## [What you are asked to do]
Output range, inclusive: from the line containing "5. p_dve count." to the line containing "7. Is there". Restate those lines from the data below word for word and only those.
**** Data supplied
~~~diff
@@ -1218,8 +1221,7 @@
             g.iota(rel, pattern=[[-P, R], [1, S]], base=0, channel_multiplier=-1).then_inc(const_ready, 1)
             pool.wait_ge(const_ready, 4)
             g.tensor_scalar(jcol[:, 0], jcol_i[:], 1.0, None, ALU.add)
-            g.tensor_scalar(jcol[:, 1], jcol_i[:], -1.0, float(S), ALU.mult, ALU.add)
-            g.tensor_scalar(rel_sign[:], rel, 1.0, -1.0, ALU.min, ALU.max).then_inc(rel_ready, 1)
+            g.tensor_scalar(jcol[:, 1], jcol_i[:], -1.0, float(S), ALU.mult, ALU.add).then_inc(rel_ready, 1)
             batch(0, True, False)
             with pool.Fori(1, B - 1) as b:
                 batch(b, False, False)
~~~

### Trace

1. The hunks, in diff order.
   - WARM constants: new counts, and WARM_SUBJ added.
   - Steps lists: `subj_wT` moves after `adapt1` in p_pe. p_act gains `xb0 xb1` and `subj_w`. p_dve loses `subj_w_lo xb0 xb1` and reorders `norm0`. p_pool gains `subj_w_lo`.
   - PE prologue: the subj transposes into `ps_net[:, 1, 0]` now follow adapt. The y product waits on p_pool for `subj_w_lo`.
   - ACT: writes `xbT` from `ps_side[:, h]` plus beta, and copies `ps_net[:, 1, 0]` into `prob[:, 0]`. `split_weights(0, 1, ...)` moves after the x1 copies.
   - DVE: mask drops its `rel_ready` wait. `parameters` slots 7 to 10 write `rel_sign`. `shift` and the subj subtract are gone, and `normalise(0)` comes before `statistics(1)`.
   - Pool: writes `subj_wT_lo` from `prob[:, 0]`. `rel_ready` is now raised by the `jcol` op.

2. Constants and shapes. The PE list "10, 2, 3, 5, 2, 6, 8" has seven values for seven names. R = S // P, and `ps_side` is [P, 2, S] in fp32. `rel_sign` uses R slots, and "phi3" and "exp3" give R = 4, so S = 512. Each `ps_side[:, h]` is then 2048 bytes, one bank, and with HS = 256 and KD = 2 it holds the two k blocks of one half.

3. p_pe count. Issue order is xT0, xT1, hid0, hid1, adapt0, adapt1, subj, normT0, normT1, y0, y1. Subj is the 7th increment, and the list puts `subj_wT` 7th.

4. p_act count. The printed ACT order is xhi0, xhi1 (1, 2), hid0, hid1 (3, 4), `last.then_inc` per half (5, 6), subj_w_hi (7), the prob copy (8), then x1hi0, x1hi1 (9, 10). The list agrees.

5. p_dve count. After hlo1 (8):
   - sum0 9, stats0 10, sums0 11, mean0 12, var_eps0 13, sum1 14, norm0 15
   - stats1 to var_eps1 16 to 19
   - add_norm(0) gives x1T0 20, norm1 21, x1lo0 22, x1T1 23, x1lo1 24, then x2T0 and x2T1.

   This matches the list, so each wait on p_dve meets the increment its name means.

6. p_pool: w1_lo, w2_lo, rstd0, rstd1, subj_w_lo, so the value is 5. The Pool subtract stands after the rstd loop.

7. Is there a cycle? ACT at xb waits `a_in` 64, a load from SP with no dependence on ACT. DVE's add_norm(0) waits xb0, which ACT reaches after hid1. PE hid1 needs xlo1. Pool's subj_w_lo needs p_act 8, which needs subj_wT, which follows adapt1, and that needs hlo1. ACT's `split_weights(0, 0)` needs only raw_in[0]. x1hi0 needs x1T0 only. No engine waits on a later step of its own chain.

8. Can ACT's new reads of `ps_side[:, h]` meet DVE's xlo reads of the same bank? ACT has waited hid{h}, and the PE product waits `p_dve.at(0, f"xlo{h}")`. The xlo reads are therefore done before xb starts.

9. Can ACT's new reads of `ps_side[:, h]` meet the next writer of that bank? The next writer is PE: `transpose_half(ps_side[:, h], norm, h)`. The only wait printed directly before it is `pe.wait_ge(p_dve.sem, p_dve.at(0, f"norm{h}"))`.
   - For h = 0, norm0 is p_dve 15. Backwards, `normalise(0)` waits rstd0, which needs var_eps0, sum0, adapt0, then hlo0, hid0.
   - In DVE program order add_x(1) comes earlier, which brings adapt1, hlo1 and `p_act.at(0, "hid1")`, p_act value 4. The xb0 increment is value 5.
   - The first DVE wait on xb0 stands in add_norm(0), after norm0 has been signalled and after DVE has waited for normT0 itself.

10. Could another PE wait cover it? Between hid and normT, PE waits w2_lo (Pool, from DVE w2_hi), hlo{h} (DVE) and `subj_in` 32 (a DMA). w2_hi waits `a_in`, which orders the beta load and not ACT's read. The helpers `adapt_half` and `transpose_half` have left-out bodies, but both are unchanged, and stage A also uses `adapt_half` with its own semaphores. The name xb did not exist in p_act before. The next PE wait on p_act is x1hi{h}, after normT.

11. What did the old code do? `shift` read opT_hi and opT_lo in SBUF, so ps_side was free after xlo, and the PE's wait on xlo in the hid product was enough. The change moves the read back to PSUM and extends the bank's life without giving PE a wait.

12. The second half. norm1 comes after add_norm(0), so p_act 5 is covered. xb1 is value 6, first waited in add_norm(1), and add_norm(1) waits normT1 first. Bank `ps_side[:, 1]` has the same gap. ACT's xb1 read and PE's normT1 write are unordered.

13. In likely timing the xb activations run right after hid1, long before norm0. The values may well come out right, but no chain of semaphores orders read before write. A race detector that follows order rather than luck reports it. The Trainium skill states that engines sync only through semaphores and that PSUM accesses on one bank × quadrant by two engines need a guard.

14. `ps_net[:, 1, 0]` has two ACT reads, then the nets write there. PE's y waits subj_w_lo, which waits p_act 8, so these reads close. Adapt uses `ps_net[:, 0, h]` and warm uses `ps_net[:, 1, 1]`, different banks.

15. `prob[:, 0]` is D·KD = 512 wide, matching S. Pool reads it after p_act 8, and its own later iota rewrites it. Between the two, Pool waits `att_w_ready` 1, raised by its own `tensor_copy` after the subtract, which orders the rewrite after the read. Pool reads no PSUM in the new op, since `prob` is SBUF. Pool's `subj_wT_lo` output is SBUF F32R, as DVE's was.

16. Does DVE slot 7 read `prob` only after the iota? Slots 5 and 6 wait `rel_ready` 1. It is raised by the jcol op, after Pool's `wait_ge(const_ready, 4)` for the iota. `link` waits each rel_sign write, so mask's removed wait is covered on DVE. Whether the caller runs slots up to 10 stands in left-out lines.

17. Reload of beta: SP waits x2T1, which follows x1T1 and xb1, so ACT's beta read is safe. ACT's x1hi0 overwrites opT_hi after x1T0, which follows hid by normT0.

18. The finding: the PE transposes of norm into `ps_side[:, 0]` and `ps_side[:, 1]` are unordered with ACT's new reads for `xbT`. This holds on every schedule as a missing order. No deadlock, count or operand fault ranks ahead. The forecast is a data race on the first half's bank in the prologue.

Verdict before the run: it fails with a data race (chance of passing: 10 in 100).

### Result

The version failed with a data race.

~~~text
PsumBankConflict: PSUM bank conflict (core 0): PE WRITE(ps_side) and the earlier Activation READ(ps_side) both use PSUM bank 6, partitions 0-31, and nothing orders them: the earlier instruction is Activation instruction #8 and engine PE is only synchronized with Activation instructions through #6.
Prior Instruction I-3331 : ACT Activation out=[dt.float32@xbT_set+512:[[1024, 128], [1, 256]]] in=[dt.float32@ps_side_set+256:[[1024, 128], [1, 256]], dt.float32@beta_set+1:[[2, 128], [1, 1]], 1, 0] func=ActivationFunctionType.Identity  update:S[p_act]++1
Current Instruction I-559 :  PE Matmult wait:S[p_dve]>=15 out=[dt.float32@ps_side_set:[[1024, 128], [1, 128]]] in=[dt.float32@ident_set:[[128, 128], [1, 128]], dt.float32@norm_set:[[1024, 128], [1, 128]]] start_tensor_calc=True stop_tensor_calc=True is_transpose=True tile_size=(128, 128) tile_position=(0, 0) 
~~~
********
## [Answer space]
5. p_dve count. After hlo1 (8):
   - sum0 9, stats0 10, sums0 11, mean0 12, var_eps0 13, sum1 14, norm0 15
   - stats1 to var_eps1 16 to 19
   - add_norm(0) gives x1T0 20, norm1 21, x1lo0 22, x1T1 23, x1lo1 24, then x2T0 and x2T1.

   This matches the list, so each wait on p_dve meets the increment its name means.

6. p_pool: w1_lo, w2_lo, rstd0, rstd1, subj_w_lo, so the value is 5. The Pool subtract stands after the rstd loop.

7. Is there a cycle? ACT at xb waits `a_in` 64, a load from SP with no dependence on ACT. DVE's add_norm(0) waits xb0, which ACT reaches after hid1. PE hid1 needs xlo1. Pool's subj_w_lo needs p_act 8, which needs subj_wT, which follows adapt1, and that needs hlo1. ACT's `split_weights(0, 0)` needs only raw_in[0]. x1hi0 needs x1T0 only. No engine waits on a later step of its own chain.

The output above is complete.